Si ces dissidents de la CPJP revendiquent les attaques en invoquant des motifs politiques, ils reconnaissent ce que soulignent des sources bien informées, à savoir que les attaques de samedi dans ces localités au nord de Bangui sont surtout le fait de « Libérateurs » qui ont récemment déserté, comme l'explique le colonel Ha, porte-parole de la CPJP fondamentale.

« Ce sont les ex-libérateurs qui ont amené Monsieur Bozizé au pouvoir. Et Bozizé a promis de verser 15 millions à chacun. Maintenant, ils revendiquent les 15 millions (…). Mais ils sont au nombre de 60 de la garde du président Bozizé. Ils sont tous avec des bérets verts. Et ce sont eux, en ce moment, qui commandent le terrain ».

Des hommes dont les moyens semblent pour l'instant réduits. Selon les témoins, ils sont arrivés à pied à Damara, et pour rejoindre Sibut, plus au nord, ils se sont emparés entre autres de l'unique ambulance de la ville. « L’unique ambulance de la ville, nous l’avons emportée, effectivement, confirme le colonel Ha qui ajoute : Nous avons des véhicules, mais qui ne sont pas prêts ».

« Cette rébellion est purement tchadienne… »

De sources militaires, et selon des témoins, ces hommes armés ont pillé une petite société bancaire, saccagé une gendarmerie et une station service, entre autres, dans ces deux localités.
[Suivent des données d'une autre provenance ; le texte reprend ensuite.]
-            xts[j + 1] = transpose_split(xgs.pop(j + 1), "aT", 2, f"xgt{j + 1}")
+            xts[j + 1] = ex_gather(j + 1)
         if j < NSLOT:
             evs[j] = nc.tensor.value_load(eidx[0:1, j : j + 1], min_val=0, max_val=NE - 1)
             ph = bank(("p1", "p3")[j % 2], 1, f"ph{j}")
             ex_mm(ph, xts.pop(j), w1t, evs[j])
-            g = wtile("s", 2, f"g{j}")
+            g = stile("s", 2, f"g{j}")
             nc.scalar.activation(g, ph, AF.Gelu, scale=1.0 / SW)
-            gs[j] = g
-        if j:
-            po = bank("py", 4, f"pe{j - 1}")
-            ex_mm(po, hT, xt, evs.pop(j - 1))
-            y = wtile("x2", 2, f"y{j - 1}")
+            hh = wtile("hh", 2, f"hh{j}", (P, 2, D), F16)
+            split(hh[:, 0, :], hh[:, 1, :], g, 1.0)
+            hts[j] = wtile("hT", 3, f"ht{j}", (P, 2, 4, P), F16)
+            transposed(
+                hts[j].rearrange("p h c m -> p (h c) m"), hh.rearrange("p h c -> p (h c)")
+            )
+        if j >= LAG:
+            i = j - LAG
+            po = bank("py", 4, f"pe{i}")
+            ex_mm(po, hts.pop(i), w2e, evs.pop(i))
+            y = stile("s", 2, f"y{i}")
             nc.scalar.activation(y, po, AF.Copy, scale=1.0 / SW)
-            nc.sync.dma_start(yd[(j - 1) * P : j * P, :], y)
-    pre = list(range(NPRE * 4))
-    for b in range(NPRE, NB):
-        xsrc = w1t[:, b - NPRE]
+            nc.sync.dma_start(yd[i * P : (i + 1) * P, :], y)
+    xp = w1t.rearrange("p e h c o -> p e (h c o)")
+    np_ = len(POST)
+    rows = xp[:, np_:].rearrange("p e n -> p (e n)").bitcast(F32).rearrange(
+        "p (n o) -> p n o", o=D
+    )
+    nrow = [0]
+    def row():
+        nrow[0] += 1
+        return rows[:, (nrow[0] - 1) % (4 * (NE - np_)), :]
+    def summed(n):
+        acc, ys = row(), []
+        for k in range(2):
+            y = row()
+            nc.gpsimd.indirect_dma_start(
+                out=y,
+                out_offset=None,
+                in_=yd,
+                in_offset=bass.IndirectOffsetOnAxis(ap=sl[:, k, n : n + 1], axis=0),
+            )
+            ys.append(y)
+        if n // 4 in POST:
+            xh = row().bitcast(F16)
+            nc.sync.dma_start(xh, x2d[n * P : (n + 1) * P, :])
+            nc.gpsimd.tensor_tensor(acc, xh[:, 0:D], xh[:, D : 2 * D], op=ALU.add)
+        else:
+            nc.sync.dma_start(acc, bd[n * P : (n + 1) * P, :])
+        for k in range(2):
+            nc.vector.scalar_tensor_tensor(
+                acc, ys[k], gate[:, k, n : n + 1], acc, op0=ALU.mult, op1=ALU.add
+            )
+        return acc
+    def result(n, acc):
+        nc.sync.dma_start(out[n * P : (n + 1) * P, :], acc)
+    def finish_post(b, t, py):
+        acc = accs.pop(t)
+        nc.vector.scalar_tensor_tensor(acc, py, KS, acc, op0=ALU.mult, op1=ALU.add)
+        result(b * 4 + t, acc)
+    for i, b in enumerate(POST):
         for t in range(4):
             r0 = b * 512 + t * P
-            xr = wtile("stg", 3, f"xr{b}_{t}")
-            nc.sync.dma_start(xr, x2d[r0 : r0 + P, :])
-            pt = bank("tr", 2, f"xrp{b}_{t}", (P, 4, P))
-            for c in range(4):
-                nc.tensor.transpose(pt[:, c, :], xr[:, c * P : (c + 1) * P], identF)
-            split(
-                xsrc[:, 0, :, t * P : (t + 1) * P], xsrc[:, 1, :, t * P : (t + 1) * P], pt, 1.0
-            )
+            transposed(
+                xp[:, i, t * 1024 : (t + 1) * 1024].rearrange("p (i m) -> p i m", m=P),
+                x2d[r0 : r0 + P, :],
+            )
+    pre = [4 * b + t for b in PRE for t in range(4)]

Josué Binoua, ministre de l’Administration du territoire, signale aussi la mort d'un auxiliaire de la gendarmerie à Damara et déplore ces attaques.

« La situation est maîtrisée, mais ce sont des situations qui nous tirent vers le bas à un moment où nous voulons dialoguer avec l’opposition démocratique pour porter le développement du pays ».
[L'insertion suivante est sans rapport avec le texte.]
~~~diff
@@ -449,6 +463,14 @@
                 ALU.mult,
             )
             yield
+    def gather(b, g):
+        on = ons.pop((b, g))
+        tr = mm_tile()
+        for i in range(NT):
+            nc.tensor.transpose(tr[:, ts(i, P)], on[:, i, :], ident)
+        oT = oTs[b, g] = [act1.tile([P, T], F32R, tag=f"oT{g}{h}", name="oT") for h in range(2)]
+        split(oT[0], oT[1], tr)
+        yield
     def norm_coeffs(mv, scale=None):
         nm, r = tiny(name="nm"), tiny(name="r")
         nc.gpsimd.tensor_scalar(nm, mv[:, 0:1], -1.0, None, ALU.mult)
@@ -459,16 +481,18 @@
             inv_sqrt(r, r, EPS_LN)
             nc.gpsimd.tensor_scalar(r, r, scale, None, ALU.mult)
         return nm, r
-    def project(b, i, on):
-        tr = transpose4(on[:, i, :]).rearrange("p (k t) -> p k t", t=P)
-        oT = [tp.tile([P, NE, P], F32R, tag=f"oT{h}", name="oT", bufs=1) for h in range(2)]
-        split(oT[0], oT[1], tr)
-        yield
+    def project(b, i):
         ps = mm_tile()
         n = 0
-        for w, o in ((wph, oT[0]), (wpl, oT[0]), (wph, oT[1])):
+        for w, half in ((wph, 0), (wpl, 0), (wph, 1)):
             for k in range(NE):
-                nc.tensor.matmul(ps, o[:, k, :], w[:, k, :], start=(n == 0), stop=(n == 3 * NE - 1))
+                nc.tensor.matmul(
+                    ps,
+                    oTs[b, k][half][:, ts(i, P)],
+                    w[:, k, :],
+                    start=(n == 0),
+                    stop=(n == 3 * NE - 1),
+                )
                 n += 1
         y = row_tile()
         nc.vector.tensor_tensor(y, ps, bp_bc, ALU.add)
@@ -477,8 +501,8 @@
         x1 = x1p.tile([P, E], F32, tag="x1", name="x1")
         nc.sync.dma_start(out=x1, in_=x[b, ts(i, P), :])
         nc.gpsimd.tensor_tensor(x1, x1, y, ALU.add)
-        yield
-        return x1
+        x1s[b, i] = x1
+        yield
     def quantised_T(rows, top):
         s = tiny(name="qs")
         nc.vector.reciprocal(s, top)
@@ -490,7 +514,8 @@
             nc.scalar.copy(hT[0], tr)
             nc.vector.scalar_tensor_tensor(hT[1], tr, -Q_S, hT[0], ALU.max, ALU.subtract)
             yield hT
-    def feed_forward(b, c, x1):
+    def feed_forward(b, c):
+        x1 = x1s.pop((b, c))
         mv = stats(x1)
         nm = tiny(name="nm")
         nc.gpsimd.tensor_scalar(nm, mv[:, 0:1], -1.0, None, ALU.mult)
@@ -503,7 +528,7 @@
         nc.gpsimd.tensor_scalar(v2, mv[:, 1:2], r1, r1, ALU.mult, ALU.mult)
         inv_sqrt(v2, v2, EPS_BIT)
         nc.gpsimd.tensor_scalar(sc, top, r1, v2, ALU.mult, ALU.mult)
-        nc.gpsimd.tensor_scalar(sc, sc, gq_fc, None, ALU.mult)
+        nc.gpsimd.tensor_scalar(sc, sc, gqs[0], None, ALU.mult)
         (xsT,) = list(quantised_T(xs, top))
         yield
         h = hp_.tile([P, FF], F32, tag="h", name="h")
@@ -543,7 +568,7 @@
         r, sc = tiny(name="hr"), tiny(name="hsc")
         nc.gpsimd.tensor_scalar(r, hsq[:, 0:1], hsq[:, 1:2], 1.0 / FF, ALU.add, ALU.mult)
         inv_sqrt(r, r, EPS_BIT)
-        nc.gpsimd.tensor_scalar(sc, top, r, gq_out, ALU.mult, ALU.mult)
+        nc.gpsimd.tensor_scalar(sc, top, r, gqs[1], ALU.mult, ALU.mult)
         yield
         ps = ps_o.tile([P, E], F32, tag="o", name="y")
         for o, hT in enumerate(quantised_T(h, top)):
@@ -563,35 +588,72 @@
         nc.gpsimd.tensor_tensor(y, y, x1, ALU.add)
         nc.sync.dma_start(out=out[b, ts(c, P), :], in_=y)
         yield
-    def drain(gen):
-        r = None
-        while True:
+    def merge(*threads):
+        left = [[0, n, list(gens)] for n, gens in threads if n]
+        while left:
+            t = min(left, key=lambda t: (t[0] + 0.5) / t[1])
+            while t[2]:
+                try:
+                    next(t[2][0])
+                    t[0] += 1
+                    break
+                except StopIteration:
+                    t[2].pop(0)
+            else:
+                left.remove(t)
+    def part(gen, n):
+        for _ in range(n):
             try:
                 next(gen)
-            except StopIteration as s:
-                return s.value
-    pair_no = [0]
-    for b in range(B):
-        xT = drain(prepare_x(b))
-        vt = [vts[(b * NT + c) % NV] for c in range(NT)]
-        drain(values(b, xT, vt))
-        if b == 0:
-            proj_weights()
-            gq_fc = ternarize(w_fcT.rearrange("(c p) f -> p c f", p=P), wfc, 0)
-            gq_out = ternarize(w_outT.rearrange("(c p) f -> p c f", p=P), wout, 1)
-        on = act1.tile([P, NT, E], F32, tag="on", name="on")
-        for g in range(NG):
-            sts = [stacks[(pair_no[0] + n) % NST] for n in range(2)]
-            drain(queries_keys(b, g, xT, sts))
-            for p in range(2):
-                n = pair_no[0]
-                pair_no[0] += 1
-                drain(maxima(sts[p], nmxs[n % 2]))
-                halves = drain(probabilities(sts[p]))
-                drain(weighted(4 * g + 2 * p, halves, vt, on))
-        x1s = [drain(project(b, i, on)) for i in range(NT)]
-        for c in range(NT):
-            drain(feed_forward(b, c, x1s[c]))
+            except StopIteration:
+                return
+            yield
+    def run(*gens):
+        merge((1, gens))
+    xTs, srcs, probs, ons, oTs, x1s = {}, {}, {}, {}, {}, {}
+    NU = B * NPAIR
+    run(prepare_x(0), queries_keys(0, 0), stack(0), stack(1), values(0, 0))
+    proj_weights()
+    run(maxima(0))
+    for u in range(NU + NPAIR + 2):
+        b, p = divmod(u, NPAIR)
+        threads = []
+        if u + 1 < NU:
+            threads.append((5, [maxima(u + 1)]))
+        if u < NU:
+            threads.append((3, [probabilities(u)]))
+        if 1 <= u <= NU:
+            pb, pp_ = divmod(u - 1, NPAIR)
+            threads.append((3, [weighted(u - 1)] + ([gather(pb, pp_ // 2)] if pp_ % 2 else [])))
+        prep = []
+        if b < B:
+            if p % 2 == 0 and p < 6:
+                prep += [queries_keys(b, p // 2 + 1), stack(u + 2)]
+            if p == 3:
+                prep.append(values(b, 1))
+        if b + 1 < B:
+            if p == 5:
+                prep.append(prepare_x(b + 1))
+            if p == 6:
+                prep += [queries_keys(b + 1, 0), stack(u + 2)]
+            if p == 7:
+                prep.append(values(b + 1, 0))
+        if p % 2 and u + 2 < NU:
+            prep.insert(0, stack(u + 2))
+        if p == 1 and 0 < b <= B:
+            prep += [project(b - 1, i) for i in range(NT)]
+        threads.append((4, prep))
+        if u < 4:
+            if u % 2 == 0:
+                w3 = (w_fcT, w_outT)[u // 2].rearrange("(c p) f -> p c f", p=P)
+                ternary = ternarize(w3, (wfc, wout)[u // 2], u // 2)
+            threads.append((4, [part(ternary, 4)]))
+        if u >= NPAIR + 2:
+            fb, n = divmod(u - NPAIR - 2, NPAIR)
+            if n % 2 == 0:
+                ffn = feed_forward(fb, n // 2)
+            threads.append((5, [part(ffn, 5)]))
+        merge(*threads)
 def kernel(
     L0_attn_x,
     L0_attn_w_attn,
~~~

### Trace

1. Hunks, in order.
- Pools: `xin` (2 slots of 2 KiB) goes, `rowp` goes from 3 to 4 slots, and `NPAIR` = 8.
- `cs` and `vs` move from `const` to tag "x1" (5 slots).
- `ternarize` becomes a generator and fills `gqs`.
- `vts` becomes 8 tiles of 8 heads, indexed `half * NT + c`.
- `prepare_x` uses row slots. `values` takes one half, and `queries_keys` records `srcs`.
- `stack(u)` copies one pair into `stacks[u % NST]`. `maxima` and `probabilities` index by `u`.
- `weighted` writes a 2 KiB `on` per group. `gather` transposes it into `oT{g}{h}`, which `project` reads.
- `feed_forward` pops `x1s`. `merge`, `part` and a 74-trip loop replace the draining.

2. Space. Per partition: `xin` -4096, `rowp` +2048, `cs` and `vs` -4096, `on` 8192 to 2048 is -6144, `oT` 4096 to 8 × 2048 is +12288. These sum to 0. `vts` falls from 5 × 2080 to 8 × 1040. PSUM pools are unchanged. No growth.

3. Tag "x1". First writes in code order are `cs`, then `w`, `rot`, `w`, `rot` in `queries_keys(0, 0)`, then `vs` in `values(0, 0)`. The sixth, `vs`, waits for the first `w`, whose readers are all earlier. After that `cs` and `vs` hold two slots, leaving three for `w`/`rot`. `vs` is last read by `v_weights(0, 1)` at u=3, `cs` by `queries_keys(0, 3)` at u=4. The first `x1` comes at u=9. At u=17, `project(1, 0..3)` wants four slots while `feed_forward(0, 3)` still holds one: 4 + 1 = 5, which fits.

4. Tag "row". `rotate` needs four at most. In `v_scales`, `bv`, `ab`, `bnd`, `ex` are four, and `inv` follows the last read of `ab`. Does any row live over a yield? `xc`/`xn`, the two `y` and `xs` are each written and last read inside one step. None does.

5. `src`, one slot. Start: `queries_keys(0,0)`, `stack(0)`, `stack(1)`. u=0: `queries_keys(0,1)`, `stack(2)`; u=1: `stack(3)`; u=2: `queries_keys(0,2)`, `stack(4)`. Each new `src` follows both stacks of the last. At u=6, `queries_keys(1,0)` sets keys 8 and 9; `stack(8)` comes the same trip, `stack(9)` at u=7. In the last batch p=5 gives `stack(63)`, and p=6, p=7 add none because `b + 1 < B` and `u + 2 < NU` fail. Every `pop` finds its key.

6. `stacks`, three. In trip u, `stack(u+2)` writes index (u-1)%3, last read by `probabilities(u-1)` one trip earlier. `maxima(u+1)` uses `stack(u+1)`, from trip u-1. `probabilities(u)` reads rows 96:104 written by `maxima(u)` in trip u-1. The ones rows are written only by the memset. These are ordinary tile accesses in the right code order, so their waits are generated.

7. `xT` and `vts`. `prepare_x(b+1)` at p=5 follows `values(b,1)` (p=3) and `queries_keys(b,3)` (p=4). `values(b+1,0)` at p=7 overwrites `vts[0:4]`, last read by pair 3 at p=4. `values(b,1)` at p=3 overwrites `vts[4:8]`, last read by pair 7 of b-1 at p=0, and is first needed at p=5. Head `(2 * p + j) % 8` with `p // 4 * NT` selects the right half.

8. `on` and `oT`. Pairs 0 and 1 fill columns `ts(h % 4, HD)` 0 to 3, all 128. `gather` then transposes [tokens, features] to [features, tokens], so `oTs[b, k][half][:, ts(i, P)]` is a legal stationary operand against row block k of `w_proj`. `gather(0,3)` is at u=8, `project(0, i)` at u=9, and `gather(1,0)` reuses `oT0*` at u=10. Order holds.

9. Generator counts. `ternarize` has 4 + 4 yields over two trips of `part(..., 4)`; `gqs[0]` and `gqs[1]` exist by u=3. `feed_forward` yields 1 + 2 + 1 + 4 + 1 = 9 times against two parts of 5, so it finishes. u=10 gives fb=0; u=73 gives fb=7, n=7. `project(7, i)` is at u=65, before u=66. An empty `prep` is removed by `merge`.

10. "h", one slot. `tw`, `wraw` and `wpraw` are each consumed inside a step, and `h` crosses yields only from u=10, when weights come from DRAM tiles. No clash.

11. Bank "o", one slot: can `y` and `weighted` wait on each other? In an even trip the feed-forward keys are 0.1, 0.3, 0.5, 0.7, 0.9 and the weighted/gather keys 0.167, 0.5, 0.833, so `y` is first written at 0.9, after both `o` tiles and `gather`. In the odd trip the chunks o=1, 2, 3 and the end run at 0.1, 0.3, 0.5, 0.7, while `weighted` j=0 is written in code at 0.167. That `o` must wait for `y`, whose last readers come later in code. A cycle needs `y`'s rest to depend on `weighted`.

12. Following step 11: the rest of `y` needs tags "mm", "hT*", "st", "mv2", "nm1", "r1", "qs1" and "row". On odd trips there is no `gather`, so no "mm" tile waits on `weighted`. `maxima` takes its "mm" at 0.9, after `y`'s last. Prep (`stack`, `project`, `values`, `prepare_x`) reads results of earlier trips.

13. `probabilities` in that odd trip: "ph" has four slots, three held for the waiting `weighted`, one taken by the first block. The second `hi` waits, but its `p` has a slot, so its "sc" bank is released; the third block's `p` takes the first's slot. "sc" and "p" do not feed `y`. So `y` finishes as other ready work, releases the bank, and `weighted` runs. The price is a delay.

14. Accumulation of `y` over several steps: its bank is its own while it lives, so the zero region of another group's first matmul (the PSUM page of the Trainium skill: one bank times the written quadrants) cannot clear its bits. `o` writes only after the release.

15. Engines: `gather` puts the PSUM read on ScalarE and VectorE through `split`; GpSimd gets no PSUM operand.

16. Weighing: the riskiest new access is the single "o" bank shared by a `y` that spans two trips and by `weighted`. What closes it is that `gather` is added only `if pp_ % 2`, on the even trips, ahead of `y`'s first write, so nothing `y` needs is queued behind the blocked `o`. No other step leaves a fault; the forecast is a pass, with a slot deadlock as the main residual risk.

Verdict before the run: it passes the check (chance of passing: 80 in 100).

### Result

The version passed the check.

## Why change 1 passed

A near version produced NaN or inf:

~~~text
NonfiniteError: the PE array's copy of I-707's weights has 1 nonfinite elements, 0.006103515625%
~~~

L’armée centrafricaine avait repris, dimanche 16 septembre, le contrôle des villes de Sibut et Damara. Mais la direction de la CPJP qui a signé la paix avec le gouvernement centrafricain, nie toute implication et affirme que cette dissidence n'existe pas, comme l’exprime Abdoulaye Hissène, le commandant de la CPJP.
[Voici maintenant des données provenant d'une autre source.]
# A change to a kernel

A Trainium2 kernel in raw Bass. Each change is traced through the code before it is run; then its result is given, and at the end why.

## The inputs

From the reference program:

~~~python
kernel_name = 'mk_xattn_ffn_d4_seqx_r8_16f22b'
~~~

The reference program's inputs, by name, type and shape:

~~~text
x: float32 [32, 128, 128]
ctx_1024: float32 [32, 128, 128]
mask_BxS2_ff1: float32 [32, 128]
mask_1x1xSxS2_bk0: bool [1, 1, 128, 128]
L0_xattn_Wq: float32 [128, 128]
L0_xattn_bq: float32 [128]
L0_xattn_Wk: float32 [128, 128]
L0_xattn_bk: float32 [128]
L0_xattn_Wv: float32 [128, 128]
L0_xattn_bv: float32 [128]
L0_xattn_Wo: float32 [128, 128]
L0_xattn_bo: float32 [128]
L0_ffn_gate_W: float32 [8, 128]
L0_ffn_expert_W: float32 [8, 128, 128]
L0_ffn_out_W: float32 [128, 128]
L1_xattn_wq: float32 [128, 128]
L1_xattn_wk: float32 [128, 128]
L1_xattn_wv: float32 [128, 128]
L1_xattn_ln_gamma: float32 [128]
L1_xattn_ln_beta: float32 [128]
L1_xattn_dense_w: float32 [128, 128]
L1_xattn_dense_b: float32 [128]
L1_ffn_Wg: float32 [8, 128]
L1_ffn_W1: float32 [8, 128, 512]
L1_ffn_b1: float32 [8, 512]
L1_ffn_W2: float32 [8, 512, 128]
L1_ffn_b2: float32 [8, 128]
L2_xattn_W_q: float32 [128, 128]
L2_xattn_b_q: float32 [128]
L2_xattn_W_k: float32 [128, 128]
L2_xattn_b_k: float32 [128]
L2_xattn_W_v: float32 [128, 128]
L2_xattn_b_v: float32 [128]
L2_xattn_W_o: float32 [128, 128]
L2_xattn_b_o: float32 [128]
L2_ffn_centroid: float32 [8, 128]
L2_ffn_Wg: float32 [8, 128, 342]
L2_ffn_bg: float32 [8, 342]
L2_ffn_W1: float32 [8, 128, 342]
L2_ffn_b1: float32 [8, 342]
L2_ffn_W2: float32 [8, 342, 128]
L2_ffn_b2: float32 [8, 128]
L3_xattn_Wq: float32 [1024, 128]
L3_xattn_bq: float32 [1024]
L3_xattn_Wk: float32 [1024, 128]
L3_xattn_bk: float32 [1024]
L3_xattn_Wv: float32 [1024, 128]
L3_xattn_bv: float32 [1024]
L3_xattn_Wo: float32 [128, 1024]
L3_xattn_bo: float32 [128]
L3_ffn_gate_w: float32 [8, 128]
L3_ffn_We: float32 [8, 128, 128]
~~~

« Il n’y a pas un seul élément de la CPJP parmi eux. Il n’y a pas un seul responsable de la CPJP parmi eux ! Je dis non et non à ça ! La CPJP a dit oui à la paix, on va vers la paix ! Je ne vais pas attaquer ! (…). Cette rébellion pour moi est purement tchadienne ! Il n’y a pas un seul Centrafricain parmi eux ! Il ne faut pas que les gens mentent ! Il ne faut pas que les gens disent n’importe quoi ! Il ne faut pas que les gens mélangent les choses ! C’est purement et simplement tchadien. La CPJP dit non à ceux-là. La CPJP est prête à les combattre ! », a-t-il affirmé.